Mais c'était déjà trop tard. L'ensemble de la famille Crevola, réunit pour le repas de noël, s'était mise à parler comme un seul homme, exprimant ainsi un élan de bonheur partagé. Théo et Daria se sourirent en coin, ce qui calma en partie l'assemblée.

« Maman, tu as carte blanche pour nous organiser ça entre mai et début août. Tu invites qui tu veux » Continua-t-elle alors que sa mère avait commencé à protester « Tu l'organises comme tu veux. Donnes nous juste la date et on se chargera de nos tenues et de nos témoins ».

« Mais... C'est votre mariage » Protesta enfin librement Maria.

« Non, maman, tu es celle qui veut qu'on se marie. Fais-toi plaisir ».

« Pourquoi jusqu'à début août ? » Demanda alors Alessandro, d'un air suspicieux.

Maintenant qu'ils se voyaient plus, Alessandro avait le don de percer plus que rapidement sa sœur à jour.

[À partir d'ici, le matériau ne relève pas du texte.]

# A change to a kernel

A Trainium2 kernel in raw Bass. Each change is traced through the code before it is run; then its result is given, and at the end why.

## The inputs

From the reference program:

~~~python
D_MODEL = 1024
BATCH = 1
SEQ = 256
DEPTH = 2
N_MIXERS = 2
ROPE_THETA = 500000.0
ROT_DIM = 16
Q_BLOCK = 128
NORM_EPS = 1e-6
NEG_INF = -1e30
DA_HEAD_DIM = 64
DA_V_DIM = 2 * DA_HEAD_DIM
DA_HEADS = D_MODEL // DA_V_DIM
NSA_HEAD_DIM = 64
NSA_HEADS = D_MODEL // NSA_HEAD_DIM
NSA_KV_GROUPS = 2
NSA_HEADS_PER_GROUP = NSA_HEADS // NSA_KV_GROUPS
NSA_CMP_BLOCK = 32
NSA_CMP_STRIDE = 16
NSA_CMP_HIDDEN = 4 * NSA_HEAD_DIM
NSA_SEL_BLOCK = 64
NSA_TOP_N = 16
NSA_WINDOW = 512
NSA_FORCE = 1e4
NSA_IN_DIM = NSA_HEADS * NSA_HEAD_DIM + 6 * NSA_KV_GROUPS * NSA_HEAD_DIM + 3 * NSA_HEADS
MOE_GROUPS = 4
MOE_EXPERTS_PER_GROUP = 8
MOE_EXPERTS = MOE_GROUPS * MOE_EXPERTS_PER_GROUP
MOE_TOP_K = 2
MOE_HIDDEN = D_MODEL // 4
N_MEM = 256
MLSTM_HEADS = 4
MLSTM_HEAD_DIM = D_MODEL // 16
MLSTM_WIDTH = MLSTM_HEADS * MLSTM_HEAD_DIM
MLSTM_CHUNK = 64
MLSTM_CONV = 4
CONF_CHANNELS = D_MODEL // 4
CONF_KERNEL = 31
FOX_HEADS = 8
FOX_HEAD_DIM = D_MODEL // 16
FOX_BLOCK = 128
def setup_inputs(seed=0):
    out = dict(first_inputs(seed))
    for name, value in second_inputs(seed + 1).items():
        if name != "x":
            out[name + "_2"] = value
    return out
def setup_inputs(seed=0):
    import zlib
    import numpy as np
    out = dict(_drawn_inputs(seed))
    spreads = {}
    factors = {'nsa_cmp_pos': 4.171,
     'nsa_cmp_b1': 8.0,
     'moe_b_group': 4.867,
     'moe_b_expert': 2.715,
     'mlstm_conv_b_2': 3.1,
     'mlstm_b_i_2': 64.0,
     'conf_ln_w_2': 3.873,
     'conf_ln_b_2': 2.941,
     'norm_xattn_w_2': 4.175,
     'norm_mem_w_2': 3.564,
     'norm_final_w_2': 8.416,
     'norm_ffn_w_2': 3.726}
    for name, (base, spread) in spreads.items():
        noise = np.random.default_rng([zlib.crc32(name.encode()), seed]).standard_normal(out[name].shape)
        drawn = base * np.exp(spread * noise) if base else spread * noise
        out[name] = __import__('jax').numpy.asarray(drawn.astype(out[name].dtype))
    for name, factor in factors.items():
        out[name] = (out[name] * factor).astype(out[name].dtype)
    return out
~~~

« Nous partons vivre un an en France » Informa-t-elle alors l'ensemble de sa famille « Nous partirons fin août ».

Cette fois, ce fut une vague de protestation qui envahit le salon. Théo et Daria y restèrent hermétiques. Ils avaient pris leur décision, et après tout, ce n'était qu'un an. Ils furent tout de même surpris lorsque Maria se leva pour les serrer, chacun à leur tour dans ses bras, leur disant combien elle était heureuse à l'idée de les marier et qu'elle espérait que cette année passerait au plus vite.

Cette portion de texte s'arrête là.